Data vs. metadata handling: Tiering applies exclusively to file data content. All filesystem metadata, including directory structures, file attributes, and permissions, remains permanently pinned on the SSD tier. This ensures that metadata operations, such as file lookups and directory listings, always perform at sub-millisecond speeds, regardless of where the actual data resides.

Automated lifecycle:

  • Active data: Resides on the SSD tier for maximum IOPS and throughput.
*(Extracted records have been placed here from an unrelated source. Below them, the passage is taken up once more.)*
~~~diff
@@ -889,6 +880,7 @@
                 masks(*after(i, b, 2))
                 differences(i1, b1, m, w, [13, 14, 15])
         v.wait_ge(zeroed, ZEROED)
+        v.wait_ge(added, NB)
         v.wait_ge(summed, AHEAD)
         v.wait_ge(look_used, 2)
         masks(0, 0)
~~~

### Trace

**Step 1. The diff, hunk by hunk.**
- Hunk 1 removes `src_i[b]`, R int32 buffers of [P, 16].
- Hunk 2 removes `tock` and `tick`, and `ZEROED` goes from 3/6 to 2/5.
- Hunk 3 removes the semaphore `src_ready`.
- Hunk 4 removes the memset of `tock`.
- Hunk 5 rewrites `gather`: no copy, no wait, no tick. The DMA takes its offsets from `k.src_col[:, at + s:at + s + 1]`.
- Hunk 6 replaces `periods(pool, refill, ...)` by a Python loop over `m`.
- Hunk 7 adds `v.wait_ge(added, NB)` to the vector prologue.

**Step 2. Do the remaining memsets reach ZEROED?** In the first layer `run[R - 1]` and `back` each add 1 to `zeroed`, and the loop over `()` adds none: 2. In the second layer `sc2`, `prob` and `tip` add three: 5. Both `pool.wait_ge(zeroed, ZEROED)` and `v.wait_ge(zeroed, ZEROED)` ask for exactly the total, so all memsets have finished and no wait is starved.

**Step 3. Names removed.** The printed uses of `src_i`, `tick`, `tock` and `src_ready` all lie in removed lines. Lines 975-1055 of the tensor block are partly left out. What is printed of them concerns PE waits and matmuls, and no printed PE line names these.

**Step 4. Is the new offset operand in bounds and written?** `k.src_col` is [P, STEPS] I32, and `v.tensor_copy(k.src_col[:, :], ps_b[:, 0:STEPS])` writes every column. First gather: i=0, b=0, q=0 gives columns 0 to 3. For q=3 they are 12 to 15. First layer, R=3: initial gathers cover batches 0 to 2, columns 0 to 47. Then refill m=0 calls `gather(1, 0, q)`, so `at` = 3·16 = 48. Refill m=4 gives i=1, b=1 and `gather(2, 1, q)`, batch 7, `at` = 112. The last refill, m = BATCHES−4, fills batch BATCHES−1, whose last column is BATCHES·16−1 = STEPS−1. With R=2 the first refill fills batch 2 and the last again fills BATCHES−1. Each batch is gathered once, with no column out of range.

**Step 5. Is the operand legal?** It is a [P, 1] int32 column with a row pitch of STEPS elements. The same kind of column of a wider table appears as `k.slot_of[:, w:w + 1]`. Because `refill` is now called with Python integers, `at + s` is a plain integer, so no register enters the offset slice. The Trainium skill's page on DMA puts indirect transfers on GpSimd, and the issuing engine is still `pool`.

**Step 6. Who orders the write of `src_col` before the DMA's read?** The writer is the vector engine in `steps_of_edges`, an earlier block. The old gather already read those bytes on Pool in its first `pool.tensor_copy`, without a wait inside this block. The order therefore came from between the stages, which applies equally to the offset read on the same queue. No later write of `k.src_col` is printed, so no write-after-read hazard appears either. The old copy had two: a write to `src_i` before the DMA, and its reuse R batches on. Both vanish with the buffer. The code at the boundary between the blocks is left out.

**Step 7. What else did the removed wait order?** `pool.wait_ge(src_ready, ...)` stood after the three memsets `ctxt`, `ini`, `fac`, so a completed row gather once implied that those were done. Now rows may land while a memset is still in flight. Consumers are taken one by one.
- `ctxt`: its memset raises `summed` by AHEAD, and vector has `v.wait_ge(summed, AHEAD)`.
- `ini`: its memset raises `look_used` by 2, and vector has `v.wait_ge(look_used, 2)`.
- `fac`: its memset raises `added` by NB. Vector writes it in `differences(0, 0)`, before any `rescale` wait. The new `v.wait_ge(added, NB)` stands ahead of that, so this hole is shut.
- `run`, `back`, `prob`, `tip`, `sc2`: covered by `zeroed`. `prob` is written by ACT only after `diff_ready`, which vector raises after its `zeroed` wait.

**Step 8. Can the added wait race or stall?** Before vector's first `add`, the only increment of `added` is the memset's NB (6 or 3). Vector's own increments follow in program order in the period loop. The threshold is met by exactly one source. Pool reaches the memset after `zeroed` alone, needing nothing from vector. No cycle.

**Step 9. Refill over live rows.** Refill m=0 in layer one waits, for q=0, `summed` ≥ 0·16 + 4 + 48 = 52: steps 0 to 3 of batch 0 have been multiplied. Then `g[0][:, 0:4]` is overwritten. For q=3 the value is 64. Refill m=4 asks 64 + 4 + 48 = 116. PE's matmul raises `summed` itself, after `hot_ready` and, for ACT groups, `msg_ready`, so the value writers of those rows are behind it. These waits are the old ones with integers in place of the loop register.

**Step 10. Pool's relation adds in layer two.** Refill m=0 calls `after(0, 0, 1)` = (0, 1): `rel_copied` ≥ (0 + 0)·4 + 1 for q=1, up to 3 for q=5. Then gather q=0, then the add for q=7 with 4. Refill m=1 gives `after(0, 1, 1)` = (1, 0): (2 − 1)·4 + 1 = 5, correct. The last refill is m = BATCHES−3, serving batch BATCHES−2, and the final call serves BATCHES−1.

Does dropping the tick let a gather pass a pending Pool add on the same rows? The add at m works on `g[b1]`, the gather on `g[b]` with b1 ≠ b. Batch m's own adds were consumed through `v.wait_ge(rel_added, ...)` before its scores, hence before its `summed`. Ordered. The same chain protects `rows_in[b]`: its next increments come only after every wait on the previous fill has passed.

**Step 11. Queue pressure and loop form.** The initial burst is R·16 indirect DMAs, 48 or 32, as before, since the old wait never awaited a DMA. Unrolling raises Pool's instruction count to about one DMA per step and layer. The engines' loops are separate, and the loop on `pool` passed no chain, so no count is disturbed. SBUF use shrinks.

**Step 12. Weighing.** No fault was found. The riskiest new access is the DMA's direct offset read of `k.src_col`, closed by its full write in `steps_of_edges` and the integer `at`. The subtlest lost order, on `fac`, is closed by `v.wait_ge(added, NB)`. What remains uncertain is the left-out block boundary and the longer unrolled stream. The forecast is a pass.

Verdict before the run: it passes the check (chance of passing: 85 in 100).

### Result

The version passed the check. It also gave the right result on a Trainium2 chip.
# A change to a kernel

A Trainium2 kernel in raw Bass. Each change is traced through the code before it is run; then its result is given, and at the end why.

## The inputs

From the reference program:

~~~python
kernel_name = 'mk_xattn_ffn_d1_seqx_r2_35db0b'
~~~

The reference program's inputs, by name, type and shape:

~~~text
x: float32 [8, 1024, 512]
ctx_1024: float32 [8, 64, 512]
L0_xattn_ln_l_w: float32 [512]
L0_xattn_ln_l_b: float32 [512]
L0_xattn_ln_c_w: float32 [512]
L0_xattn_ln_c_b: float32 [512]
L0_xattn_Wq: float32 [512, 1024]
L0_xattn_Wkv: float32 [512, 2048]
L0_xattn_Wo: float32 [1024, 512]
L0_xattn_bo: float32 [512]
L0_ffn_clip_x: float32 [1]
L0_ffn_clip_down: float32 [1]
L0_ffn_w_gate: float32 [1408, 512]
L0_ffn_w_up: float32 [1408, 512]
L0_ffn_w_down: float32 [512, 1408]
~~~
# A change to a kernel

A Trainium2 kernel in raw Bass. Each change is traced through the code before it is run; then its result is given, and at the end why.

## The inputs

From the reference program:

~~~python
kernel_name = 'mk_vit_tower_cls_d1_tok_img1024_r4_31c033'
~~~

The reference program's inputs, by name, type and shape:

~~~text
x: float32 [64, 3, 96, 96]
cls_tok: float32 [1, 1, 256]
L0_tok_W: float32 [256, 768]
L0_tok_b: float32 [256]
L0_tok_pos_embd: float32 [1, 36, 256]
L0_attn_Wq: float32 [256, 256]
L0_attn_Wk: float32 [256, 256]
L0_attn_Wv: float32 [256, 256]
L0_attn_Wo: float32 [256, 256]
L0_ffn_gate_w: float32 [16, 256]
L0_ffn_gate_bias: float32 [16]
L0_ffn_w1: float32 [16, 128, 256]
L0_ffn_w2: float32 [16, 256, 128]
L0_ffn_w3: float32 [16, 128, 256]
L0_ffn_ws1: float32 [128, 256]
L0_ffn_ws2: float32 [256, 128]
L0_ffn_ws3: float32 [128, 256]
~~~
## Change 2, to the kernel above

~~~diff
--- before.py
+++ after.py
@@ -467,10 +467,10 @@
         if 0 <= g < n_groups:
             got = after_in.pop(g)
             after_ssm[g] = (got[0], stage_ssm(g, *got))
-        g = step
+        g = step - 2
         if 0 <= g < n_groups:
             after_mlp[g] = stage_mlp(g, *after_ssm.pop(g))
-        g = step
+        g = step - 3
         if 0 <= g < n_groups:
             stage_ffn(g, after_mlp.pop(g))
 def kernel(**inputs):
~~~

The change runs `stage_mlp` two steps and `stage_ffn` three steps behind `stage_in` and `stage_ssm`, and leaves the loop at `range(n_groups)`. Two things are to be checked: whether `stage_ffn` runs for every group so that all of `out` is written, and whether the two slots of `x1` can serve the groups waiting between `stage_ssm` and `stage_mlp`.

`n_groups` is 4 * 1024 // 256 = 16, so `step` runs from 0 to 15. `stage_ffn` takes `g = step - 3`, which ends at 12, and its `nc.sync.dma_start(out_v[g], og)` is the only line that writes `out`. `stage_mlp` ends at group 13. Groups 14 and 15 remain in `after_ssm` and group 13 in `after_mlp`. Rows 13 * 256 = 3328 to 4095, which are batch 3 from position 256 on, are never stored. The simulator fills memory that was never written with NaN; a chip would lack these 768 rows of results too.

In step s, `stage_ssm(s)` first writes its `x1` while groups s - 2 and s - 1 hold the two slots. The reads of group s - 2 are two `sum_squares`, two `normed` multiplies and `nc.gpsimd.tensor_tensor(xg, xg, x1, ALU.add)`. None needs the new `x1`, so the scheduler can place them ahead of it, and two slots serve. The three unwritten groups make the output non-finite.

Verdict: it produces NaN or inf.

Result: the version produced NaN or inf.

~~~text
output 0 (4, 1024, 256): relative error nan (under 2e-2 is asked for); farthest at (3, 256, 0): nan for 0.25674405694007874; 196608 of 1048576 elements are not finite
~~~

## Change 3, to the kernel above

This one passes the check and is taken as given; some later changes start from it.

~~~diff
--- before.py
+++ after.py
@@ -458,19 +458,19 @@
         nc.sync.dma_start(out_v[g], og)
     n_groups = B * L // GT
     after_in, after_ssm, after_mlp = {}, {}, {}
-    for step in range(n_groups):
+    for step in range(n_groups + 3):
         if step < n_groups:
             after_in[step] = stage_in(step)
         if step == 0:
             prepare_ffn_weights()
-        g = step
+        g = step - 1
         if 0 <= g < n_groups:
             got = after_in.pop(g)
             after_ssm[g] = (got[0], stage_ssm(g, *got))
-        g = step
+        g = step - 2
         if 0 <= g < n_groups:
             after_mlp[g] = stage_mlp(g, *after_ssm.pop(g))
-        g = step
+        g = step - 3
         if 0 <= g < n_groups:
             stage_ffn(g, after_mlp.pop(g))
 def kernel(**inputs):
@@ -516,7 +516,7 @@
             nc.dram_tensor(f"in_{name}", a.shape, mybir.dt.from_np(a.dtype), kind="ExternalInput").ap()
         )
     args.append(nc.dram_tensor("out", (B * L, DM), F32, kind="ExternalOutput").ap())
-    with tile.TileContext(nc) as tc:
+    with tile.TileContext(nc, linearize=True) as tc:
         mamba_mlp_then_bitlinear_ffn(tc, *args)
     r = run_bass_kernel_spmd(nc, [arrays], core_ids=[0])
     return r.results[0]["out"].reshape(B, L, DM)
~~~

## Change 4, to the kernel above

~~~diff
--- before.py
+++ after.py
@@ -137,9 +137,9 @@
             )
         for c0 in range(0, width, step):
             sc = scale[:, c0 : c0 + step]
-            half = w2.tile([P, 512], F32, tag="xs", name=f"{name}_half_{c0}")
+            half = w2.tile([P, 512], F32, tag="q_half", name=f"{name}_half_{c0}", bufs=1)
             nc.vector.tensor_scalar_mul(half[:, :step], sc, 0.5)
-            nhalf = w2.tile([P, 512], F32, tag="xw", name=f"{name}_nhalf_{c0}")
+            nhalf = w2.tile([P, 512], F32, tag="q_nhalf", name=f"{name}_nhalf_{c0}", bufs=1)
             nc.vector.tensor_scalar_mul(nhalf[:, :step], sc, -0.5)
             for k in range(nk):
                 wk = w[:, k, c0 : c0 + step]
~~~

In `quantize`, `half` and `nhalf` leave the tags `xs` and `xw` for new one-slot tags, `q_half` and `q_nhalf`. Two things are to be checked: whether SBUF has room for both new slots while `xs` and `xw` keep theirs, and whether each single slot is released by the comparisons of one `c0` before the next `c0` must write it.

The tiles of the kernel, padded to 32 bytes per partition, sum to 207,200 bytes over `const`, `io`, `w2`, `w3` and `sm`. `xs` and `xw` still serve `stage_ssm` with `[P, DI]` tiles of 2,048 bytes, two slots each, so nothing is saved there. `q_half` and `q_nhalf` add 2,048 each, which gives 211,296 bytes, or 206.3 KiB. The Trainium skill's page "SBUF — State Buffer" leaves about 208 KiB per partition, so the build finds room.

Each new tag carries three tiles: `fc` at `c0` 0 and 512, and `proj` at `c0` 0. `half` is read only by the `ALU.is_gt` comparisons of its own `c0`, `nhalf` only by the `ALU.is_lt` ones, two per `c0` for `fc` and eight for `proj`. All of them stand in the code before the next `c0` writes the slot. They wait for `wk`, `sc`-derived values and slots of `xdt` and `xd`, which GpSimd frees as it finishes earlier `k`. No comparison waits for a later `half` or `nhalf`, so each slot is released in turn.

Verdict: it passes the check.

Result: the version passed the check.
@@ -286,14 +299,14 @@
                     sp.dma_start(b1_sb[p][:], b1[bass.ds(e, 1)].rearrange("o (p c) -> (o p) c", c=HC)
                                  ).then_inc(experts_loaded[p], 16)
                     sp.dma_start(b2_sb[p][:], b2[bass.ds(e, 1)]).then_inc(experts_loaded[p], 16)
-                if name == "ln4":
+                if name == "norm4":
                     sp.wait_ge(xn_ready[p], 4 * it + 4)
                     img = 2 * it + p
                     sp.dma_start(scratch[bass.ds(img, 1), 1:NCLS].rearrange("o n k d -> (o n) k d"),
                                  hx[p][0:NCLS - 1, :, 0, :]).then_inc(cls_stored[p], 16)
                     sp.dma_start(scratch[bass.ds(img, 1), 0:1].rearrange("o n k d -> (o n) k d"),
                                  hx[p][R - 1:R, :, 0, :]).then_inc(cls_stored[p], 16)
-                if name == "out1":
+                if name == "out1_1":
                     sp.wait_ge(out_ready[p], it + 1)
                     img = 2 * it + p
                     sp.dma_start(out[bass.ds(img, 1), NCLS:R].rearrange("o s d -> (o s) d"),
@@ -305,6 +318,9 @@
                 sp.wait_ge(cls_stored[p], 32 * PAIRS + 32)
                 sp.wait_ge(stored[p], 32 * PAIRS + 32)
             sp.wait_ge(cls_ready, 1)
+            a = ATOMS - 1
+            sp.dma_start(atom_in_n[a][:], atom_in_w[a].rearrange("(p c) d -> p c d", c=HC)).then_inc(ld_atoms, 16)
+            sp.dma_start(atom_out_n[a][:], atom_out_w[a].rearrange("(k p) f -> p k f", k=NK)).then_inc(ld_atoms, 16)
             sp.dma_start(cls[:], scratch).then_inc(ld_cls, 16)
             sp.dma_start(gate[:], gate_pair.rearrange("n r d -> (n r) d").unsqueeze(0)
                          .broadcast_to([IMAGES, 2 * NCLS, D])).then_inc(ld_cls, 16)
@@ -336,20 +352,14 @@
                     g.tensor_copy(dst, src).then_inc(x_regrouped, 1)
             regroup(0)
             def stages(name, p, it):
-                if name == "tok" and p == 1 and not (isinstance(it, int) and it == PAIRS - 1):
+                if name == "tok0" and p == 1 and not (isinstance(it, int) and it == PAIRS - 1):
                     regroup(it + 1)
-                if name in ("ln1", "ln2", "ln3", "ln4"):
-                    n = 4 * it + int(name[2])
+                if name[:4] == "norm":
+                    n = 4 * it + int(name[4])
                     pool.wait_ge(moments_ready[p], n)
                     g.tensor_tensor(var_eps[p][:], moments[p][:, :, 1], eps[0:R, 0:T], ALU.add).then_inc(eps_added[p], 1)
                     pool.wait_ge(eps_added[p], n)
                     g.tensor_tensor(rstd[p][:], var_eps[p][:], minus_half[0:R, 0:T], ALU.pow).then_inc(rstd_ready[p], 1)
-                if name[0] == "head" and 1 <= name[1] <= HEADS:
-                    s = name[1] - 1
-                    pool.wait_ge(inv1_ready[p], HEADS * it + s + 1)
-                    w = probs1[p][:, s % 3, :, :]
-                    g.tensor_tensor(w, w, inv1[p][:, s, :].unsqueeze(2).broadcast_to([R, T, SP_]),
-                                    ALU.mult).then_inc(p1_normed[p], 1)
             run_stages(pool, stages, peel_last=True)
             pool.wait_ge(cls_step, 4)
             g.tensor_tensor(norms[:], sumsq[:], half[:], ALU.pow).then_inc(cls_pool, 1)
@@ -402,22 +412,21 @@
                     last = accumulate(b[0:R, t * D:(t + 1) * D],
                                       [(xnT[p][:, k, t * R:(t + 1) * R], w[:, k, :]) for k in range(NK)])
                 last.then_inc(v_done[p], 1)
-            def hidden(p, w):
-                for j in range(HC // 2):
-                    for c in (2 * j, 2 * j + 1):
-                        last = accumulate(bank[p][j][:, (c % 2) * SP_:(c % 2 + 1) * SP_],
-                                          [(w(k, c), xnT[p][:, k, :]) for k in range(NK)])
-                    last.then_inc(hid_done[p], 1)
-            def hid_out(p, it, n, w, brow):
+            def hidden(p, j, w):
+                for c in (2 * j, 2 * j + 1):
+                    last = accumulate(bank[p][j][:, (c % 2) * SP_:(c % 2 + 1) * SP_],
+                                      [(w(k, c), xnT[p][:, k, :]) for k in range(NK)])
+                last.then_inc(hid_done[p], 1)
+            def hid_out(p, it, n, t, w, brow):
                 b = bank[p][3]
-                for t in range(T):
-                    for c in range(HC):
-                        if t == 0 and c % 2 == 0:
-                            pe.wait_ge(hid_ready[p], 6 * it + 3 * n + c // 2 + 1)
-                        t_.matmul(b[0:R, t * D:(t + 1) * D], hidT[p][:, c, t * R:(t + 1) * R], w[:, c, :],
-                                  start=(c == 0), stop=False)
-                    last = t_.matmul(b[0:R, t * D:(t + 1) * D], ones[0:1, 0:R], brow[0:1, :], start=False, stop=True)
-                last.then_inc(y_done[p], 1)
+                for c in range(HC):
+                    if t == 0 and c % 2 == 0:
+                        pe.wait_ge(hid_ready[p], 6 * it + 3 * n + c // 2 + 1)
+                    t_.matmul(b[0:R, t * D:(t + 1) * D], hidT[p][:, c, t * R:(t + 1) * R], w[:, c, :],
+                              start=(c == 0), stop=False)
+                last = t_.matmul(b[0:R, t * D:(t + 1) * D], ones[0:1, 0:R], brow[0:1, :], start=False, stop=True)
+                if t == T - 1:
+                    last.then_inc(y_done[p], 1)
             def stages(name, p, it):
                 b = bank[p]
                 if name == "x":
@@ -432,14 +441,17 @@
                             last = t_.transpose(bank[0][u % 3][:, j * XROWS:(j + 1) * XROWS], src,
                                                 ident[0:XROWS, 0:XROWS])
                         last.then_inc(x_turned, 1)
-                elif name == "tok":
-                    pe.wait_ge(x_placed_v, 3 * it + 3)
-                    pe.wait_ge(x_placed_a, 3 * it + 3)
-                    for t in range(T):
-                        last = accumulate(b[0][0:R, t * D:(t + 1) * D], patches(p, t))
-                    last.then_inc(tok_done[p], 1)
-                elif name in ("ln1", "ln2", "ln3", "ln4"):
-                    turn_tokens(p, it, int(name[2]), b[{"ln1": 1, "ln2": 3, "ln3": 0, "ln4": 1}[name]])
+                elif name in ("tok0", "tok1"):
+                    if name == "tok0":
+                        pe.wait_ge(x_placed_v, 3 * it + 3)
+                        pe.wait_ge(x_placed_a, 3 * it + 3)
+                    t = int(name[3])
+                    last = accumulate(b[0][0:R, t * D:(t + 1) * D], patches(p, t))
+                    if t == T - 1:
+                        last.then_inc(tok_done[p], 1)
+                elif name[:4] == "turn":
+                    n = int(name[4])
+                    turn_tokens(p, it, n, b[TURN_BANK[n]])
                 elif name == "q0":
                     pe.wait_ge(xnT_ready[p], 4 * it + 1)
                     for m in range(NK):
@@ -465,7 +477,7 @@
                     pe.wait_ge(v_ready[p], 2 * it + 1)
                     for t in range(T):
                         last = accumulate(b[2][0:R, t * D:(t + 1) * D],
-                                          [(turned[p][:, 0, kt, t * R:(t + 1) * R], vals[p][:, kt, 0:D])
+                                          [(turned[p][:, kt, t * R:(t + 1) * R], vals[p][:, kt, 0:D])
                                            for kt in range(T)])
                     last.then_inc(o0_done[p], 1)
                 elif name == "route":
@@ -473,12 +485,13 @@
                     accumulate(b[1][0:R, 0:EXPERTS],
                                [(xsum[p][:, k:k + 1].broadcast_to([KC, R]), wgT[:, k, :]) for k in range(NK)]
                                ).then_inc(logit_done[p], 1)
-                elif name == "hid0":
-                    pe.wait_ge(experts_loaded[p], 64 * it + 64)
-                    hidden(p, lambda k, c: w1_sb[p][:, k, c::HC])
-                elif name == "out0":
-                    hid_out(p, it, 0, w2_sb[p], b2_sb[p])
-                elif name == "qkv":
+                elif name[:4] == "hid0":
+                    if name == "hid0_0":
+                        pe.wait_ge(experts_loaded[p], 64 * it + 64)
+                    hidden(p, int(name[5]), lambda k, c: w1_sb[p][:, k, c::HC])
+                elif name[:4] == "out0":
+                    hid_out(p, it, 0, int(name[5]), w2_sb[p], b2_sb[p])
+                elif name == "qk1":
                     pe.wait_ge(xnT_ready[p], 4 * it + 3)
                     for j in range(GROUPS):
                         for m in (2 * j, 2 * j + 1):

  • Inactive data: Automatically moves to the object storage tier for cost efficiency once the configured retention period expires.

The system automates this movement based on administrator-defined policies, eliminating the need for manual file migration or complex data classification workflows.

Related information

Data lifecycle management overview

Data lifecycle policy controls

Two time-based policies govern the data lifecycle in a tiered filesystem: the tiering cue and the drive retention period. These policies function as timing controls, determining when the system copies data to the object store and how long it remains cached on the SSD.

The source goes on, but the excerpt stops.